BoF Text and Data Mining: Defining the Challenges and Actions

 
Date & time: Thursday 3rd March - 09:00 - 10:30 - Working Meeting Session 6
Group name: Text and Data Mining
Meeting title: Text and Data Mining: Defining the Challenges and Actions

Text and data mining (TDM) is the process of deriving new information from vast quantities of machine readable materials (facts, data and ideas). TDM technology can trawl this existing data to finding new patterns, new correlations, new insights into information we already have but just aren’t humanly able to consume in the same space of time. It could help to solve some of society’s problems and has the potential for huge returns. However, there are many challenges to overcome before TDM can reach its full potential. Some of these challenges are already known, such as the lack of metadata standards and a proper legal framework for TDM. But many of the challenges are still unknown. 

This group defines the technical, legal, policy and organisational challenges that TDM poses in the EU and worldwide, and will work towards borderless solutions. 

This group is set up by the EU funded project OpenMinTeD, which aims to build an eInfrastructure making text and data mining (TDM) of EU content possible. The project started in June 2015 and is in the process of mapping the current opportunities and challenges for TDM worldwide. 

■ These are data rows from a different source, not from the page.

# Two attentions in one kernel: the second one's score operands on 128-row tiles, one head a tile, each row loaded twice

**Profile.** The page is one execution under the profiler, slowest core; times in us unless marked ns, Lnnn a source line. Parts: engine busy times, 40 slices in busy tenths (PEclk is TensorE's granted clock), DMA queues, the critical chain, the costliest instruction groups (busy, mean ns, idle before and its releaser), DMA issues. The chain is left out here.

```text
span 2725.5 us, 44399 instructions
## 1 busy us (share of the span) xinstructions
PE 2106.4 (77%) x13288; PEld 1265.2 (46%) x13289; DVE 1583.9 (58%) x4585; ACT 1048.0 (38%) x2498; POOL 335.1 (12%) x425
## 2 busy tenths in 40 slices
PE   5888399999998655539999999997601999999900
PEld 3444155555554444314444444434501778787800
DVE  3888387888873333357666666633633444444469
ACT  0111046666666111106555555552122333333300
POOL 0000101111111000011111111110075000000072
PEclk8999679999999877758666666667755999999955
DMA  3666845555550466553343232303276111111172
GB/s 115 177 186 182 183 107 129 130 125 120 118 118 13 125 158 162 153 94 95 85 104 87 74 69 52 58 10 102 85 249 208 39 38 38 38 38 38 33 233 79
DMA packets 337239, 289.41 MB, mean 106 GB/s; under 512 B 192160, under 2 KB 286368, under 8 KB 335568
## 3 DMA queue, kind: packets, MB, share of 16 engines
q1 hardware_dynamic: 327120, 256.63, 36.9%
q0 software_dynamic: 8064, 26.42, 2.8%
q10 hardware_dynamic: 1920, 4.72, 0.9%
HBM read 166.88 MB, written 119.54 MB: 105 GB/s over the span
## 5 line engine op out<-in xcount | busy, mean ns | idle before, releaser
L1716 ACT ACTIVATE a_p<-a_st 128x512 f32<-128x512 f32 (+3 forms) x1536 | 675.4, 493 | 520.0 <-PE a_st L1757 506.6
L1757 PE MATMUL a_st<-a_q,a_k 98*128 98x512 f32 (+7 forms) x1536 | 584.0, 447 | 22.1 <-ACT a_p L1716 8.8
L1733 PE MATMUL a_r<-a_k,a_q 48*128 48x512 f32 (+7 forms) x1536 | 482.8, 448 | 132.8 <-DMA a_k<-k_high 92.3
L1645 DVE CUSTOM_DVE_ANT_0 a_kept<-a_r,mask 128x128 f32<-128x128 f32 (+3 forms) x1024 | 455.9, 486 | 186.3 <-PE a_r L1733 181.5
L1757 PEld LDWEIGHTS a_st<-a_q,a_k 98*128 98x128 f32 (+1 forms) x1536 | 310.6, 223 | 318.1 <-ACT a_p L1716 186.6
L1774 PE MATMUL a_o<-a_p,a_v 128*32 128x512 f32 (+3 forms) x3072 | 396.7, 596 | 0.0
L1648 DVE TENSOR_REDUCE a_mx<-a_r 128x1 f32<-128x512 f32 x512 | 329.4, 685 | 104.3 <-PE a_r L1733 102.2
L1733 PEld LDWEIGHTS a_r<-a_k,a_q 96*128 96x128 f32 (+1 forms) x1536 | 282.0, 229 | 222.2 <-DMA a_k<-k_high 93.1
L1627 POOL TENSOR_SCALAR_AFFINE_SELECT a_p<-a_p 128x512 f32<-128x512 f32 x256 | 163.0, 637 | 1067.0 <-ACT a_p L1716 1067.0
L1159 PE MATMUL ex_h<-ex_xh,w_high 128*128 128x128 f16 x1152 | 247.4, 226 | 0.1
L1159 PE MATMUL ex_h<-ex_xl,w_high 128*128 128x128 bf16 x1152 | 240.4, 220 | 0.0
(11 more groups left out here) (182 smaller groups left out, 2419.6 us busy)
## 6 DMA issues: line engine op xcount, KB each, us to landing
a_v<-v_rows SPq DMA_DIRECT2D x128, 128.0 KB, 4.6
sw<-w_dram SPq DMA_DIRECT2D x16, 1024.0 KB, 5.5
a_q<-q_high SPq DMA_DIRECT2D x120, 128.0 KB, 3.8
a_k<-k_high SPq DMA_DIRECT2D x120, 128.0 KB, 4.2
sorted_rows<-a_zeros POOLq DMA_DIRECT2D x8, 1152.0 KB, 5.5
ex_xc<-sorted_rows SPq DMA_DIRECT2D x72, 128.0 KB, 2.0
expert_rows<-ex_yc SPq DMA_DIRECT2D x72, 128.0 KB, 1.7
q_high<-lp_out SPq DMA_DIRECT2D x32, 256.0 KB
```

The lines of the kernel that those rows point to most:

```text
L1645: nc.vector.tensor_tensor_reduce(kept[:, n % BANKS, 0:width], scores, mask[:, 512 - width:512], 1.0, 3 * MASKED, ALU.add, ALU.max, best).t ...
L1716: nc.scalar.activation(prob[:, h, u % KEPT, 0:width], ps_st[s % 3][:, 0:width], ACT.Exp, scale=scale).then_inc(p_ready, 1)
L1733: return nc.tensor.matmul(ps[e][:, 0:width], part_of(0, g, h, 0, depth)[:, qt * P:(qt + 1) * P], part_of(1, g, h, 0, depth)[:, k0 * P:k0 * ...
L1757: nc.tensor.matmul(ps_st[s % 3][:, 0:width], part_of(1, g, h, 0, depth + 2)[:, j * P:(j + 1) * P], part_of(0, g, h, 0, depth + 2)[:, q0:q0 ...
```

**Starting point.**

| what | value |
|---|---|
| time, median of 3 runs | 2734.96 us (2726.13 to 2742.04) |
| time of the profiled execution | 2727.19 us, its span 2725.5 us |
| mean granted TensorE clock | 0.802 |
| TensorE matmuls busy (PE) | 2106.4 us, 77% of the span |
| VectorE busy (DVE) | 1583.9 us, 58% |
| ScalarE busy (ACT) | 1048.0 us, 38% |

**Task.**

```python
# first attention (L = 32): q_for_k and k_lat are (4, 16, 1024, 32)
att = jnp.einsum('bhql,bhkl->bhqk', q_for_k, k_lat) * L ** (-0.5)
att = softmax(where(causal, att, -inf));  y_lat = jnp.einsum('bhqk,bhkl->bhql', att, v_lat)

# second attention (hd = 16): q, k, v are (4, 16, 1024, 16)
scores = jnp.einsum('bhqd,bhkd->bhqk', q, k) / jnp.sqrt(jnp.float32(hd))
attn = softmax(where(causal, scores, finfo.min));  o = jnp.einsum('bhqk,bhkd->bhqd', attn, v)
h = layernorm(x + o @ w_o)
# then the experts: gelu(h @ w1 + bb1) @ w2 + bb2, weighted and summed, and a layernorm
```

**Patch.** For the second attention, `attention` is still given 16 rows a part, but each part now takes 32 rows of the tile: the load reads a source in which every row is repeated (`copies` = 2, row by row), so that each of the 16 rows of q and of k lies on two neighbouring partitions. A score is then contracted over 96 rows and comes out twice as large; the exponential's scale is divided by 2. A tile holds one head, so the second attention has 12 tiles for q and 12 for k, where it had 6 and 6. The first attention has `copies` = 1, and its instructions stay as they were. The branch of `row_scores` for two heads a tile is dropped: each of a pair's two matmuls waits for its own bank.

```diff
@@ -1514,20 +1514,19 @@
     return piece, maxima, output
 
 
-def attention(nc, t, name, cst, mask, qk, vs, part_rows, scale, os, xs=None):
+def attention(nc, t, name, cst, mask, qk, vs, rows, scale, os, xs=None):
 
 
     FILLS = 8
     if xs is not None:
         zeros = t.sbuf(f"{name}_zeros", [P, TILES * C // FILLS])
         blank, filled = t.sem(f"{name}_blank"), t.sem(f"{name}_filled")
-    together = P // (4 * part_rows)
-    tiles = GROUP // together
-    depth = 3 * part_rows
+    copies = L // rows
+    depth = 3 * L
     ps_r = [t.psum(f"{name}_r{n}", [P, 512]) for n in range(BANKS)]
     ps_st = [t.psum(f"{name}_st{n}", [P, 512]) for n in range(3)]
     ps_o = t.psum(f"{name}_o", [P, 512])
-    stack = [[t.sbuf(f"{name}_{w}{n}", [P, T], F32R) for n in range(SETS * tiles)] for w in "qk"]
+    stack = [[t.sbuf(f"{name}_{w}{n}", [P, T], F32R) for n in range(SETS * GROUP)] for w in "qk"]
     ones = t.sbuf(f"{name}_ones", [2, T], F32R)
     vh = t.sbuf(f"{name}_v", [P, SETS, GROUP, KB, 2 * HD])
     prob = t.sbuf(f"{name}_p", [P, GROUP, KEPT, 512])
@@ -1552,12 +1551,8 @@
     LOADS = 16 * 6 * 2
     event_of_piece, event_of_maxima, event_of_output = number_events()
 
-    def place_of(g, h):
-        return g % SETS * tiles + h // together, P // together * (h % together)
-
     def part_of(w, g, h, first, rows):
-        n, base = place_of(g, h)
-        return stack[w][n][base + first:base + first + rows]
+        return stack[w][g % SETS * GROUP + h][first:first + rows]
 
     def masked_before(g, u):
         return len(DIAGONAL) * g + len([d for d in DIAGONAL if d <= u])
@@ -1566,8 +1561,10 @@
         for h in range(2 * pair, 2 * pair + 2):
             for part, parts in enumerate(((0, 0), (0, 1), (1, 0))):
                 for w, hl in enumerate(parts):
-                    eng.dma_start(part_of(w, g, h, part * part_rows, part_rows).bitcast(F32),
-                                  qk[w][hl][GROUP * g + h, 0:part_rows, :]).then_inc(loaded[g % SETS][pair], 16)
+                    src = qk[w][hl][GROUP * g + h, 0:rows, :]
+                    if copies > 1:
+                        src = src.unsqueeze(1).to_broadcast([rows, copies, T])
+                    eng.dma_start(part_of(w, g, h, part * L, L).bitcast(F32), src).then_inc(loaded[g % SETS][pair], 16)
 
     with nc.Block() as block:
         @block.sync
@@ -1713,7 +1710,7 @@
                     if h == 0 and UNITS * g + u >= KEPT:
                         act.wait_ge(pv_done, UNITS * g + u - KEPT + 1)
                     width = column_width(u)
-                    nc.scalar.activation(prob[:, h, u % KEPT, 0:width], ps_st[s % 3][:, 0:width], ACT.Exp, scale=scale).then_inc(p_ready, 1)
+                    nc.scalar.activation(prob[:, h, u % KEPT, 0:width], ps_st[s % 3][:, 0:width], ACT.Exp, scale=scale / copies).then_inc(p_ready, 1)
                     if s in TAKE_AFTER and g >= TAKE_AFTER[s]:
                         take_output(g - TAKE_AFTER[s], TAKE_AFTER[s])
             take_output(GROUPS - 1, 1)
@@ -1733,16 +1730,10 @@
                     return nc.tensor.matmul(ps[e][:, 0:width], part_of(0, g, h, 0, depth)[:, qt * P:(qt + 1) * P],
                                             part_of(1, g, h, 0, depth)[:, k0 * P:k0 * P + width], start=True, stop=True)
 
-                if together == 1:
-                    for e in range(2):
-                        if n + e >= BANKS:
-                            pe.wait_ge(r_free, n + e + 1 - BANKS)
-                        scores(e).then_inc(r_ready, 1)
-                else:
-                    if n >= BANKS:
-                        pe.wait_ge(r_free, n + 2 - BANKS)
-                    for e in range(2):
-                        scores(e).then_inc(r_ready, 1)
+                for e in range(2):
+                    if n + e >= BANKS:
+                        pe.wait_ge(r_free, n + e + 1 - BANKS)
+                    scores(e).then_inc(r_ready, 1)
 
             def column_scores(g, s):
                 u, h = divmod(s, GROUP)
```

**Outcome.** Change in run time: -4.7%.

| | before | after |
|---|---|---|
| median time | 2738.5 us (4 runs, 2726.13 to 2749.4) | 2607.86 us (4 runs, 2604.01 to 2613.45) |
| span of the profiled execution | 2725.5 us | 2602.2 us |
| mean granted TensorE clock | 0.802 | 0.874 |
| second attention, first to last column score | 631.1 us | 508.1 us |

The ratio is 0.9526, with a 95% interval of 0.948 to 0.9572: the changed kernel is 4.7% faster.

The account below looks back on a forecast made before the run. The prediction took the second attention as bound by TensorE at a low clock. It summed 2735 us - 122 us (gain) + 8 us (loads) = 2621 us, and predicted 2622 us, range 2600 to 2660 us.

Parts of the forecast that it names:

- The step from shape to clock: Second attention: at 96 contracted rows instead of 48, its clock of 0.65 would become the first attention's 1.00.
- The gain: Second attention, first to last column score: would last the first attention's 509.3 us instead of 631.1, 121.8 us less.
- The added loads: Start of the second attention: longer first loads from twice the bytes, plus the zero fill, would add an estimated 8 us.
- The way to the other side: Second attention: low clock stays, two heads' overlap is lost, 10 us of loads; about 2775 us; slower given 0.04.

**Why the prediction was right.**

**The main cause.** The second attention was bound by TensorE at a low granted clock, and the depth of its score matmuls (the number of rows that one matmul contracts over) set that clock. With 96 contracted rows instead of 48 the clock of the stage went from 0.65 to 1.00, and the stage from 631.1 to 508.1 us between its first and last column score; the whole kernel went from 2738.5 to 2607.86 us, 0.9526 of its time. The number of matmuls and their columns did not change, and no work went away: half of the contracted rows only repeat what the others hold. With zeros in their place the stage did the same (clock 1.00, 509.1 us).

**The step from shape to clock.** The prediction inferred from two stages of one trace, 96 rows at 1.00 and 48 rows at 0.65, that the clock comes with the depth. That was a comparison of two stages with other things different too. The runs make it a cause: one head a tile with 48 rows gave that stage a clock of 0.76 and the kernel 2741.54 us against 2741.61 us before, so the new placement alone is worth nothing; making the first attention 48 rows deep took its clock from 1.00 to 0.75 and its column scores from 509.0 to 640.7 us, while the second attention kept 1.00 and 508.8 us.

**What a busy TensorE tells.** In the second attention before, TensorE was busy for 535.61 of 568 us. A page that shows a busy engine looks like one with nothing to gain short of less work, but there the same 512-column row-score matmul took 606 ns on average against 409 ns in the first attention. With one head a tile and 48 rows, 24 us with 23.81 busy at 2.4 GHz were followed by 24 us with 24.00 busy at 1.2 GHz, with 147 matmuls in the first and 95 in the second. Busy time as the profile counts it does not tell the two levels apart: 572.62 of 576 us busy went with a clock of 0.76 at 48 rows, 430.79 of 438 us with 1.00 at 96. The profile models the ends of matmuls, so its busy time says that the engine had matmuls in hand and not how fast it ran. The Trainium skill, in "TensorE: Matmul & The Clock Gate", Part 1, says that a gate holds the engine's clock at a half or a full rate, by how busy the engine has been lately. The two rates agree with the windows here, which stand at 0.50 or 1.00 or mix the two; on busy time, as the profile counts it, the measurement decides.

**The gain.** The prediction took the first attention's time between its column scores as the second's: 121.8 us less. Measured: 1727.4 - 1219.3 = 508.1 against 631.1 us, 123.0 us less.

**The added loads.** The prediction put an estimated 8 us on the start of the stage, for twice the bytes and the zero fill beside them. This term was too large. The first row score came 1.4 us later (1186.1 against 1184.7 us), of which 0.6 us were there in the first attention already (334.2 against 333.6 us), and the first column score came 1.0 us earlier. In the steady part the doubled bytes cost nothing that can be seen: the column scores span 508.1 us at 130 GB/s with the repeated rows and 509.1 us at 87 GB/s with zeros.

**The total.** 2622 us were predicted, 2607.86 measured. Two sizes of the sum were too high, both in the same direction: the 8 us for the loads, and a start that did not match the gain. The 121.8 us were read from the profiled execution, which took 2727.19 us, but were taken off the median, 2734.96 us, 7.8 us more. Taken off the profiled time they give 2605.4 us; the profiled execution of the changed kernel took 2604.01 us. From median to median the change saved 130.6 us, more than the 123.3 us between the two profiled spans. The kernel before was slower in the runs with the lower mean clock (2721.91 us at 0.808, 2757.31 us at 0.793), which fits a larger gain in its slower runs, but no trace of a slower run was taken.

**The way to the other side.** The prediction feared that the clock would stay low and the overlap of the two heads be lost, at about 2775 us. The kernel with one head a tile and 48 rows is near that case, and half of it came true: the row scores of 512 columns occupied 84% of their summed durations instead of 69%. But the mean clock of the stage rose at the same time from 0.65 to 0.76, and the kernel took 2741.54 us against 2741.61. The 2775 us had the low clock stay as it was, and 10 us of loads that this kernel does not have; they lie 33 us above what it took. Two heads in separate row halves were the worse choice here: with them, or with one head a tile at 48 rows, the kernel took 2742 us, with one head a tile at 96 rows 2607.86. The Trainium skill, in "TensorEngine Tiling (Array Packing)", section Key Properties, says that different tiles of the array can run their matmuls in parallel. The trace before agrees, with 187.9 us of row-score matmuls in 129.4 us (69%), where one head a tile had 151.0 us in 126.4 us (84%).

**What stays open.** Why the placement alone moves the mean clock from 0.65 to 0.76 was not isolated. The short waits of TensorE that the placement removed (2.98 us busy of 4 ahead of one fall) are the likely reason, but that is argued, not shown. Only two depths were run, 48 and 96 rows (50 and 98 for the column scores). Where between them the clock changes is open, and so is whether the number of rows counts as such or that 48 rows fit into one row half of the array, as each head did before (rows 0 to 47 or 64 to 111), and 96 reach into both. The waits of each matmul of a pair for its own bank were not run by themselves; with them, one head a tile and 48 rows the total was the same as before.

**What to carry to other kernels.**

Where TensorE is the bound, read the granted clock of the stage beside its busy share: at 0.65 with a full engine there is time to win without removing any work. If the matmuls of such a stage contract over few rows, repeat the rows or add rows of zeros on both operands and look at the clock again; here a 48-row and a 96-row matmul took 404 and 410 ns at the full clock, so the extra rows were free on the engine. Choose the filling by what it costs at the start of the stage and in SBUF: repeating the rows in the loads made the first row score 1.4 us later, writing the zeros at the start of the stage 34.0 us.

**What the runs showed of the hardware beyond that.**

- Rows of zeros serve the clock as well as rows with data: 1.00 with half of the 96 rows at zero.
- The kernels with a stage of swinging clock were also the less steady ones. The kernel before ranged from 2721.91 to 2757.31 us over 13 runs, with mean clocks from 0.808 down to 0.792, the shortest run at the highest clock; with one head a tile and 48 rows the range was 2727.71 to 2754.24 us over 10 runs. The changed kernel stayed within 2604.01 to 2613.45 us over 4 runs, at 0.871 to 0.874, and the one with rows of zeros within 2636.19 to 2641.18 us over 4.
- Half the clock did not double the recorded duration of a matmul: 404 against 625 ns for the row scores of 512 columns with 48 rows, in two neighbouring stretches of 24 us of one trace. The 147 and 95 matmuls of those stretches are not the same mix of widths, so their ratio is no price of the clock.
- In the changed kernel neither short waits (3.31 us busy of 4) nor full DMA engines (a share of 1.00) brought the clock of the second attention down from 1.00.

This will be the first get-together of this group. Any institution interested in making their data available for text and data mining is invited to become a part of it.

Project website: www.openminted.eu 

List of expert organisations involved: 
1. ATHENA RESEARCH AND INNOVATION CENTER IN INFORMATION COMMUNICATION & KNOWLEDGE TECHNOLOGIES (ARC)
2. THE UNIVERSITY OF MANCHESTER (UNIVERSITY OF MANCHESTER)
3. TECHNISCHE UNIVERSITAET DARMSTADT (UKP-TUDA)
4. INSTITUT NATIONAL DE LA RECHERCHE AGRONOMIQUE (INRA)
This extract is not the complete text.